* **Exercise aim**
If a line in the entries below holds the string "einsum", copy it.

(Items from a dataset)
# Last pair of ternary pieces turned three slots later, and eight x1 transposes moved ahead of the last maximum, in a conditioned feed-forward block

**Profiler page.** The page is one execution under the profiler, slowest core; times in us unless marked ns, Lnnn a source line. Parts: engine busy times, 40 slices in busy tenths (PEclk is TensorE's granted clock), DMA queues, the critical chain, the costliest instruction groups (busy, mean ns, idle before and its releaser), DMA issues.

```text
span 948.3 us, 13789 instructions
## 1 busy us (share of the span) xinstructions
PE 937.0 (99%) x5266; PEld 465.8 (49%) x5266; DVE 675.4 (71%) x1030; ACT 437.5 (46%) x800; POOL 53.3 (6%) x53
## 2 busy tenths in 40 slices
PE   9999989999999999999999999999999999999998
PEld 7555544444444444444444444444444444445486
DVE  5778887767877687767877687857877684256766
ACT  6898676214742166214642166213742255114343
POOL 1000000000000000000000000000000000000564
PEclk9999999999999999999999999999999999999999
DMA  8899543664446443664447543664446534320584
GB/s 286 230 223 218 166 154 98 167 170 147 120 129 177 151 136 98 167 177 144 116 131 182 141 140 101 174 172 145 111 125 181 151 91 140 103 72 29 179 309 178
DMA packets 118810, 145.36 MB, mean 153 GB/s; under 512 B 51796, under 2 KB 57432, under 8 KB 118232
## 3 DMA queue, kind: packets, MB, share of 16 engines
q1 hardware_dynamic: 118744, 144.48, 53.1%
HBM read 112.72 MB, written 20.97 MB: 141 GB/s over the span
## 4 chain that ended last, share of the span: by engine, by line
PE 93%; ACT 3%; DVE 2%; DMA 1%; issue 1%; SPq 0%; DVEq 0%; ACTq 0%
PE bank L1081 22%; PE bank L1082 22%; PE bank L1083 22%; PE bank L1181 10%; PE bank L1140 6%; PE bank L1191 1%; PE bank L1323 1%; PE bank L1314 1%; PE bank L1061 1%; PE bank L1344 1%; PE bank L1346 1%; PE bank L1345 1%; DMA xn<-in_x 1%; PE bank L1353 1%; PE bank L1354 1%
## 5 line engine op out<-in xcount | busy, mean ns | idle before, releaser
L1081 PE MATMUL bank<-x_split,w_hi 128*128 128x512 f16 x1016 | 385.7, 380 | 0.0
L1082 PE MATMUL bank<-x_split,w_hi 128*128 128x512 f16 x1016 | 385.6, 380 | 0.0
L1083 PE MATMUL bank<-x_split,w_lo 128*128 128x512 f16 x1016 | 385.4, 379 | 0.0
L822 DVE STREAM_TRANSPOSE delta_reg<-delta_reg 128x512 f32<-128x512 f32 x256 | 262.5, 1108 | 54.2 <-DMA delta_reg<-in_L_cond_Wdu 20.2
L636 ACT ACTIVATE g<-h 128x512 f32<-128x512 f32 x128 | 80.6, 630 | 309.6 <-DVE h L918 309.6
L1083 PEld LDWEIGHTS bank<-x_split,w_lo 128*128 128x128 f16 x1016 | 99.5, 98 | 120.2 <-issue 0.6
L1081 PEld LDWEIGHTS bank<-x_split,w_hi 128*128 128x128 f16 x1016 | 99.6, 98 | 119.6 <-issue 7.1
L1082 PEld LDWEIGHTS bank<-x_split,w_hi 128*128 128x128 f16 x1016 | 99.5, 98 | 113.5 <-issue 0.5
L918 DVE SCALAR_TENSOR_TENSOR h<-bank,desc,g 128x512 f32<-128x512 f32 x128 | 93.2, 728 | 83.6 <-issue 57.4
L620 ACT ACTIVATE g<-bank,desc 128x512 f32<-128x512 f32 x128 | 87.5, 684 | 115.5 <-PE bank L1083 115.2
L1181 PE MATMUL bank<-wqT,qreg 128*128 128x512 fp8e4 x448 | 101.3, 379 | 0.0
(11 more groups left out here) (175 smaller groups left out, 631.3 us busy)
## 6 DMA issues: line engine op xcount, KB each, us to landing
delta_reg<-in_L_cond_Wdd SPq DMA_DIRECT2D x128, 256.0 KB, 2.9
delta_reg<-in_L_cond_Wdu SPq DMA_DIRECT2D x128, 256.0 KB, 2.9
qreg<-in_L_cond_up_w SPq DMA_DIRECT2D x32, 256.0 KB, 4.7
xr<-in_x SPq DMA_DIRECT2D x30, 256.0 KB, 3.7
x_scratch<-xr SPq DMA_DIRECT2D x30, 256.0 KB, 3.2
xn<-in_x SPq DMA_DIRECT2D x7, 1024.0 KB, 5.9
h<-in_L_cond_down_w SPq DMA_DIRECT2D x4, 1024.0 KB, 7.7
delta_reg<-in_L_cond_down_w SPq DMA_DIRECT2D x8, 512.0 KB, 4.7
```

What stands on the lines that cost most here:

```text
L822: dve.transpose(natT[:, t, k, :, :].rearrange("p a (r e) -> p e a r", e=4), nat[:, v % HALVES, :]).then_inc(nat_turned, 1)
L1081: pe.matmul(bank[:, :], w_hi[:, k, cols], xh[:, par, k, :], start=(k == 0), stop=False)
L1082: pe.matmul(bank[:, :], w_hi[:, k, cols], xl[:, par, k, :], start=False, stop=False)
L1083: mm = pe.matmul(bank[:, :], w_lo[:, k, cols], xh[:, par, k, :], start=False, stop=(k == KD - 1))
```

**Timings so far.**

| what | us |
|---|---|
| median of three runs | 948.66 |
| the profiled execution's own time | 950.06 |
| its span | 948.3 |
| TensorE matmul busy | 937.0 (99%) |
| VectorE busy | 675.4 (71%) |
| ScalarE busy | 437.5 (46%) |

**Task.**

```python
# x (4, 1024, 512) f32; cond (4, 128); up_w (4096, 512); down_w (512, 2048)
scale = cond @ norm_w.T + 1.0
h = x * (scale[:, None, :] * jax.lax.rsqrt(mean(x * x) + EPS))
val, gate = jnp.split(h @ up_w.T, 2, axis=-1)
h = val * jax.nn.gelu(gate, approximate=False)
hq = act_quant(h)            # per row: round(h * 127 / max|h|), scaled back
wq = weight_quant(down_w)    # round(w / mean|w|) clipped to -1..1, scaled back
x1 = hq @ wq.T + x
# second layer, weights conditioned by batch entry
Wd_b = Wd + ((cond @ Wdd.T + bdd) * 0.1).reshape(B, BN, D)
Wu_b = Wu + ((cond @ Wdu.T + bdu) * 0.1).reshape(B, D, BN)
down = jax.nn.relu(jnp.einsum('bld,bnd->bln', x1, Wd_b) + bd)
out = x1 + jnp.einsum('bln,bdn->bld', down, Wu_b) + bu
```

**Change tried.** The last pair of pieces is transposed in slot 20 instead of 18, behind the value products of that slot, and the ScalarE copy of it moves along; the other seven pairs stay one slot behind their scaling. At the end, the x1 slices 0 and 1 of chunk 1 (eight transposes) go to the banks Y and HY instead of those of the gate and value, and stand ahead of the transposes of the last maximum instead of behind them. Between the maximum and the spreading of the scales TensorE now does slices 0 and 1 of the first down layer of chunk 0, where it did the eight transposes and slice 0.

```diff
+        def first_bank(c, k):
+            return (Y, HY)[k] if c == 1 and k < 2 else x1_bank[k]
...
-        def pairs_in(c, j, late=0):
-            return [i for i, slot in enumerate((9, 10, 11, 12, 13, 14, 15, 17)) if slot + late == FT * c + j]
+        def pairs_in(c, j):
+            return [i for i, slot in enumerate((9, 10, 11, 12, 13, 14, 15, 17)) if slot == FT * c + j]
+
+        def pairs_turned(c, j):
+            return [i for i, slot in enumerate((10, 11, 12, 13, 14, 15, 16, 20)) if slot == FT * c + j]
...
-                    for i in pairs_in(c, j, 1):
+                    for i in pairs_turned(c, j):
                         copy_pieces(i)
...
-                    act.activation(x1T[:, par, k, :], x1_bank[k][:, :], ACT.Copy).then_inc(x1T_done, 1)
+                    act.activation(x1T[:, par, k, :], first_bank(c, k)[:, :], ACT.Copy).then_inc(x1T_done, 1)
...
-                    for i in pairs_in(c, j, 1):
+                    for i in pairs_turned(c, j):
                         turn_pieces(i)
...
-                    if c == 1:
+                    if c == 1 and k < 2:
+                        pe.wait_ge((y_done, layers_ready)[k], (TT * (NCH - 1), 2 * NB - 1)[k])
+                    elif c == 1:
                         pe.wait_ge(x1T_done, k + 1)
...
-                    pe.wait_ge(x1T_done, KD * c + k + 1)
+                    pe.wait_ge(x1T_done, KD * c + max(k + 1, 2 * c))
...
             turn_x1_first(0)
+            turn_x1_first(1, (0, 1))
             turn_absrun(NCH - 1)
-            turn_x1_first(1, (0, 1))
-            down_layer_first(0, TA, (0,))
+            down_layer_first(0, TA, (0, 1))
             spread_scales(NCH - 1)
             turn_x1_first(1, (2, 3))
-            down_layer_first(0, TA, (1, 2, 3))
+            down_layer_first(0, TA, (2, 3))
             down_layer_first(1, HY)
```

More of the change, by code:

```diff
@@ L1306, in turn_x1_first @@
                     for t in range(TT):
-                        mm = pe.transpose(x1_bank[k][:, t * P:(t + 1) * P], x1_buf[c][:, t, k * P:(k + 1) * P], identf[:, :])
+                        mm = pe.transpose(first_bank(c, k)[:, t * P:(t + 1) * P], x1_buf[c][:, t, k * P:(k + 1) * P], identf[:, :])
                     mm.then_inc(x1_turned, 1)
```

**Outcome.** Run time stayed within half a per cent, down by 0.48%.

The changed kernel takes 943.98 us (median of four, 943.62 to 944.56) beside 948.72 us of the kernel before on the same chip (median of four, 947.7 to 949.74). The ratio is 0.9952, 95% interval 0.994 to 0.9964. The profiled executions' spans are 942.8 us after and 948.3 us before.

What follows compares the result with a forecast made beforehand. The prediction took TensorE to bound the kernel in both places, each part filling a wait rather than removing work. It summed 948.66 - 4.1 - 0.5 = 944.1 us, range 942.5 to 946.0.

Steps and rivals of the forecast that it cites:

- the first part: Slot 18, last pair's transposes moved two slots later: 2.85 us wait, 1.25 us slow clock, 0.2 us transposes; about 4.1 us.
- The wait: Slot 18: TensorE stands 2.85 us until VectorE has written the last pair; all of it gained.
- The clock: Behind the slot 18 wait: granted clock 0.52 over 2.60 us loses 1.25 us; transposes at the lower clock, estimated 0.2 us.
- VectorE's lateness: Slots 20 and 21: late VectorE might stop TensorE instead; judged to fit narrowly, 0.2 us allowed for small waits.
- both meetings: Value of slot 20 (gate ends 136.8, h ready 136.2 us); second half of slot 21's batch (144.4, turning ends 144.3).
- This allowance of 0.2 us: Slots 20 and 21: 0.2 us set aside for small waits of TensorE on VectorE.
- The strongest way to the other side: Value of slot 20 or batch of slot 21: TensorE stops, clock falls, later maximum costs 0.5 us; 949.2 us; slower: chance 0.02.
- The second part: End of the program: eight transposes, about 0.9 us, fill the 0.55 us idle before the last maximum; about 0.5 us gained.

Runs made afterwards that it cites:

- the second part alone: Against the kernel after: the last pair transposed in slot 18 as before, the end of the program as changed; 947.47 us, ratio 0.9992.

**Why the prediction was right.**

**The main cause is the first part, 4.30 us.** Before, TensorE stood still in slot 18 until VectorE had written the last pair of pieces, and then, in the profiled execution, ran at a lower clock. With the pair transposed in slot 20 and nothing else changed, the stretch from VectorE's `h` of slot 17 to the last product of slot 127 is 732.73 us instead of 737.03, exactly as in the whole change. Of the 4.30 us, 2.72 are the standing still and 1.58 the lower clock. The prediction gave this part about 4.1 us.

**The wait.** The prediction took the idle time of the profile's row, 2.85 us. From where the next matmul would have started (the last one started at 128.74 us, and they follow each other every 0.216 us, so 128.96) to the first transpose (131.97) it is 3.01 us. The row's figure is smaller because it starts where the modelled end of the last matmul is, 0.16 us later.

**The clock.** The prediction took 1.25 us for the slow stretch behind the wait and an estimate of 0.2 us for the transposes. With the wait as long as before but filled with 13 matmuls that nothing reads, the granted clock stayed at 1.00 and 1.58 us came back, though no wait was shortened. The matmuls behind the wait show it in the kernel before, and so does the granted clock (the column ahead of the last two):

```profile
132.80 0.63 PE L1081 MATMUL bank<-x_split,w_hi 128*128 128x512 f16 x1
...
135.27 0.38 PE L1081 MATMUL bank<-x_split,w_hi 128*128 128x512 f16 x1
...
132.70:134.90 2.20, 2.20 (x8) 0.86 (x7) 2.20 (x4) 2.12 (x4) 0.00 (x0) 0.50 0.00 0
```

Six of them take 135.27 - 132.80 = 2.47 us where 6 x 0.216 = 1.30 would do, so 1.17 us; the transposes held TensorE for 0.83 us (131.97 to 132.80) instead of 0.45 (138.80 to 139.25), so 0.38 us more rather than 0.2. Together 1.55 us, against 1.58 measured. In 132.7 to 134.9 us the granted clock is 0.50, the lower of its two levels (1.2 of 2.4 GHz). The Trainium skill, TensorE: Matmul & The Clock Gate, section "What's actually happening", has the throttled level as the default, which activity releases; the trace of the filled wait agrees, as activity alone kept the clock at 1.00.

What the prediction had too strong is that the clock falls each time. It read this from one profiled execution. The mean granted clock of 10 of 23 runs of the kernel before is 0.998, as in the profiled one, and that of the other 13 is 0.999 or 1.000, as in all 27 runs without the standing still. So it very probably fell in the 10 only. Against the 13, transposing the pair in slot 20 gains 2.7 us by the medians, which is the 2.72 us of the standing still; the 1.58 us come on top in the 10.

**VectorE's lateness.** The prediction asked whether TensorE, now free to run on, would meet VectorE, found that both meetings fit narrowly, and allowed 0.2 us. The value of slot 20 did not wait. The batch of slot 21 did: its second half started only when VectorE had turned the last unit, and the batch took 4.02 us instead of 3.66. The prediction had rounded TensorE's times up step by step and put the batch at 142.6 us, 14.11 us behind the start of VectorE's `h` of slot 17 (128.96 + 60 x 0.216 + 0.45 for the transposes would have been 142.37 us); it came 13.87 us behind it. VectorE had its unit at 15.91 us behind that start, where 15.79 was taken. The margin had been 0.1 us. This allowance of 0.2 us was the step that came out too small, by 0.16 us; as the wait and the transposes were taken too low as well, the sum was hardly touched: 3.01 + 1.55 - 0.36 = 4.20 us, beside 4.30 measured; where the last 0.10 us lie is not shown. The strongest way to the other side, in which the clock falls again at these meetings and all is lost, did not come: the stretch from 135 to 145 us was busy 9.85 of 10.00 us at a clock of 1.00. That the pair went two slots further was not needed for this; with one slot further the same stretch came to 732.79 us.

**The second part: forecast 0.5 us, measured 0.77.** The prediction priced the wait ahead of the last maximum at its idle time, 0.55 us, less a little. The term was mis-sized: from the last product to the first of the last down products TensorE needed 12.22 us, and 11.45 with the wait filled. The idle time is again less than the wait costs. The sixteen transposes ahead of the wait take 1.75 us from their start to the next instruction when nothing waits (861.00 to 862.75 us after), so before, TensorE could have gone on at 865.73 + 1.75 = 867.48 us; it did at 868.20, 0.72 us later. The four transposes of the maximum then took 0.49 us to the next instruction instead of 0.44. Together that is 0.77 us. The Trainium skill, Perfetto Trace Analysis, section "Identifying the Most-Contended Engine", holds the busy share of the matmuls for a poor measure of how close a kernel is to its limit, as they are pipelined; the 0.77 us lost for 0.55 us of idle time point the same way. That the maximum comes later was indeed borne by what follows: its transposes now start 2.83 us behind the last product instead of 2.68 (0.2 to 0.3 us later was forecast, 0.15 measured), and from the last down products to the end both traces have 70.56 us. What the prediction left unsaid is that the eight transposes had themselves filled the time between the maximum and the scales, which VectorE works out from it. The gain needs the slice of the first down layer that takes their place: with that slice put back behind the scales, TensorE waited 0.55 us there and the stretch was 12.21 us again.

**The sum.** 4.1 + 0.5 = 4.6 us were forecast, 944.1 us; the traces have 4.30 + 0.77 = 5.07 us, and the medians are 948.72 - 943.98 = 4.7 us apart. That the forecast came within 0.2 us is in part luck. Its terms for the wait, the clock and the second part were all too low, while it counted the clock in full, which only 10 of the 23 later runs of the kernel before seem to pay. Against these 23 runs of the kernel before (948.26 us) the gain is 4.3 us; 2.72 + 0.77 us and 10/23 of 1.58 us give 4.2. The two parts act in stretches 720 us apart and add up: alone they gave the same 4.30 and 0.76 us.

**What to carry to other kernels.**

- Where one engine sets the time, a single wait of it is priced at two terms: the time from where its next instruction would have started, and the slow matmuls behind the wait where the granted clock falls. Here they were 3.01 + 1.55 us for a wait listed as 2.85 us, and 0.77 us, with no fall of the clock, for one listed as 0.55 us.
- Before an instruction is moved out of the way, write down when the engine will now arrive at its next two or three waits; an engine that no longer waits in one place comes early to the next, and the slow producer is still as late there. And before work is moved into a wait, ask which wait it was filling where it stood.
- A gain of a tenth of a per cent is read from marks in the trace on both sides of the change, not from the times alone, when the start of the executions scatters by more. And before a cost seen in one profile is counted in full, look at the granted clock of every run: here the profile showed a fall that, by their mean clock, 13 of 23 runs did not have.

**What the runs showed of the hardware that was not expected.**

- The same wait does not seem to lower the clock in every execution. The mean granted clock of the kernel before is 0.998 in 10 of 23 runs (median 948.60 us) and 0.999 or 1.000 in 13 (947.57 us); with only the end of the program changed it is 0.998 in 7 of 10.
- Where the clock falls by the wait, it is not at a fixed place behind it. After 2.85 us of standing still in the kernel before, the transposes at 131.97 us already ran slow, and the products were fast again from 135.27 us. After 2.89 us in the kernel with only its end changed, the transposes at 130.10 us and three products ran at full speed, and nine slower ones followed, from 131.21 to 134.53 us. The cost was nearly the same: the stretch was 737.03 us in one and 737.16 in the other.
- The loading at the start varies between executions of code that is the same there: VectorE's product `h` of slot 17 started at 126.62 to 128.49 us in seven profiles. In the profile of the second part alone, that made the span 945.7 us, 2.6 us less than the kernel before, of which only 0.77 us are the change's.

* **Answer to this problem**
down = jax.nn.relu(jnp.einsum('bld,bnd->bln', x1, Wd_b) + bd)
out = x1 + jnp.einsum('bln,bdn->bld', down, Wu_b) + bu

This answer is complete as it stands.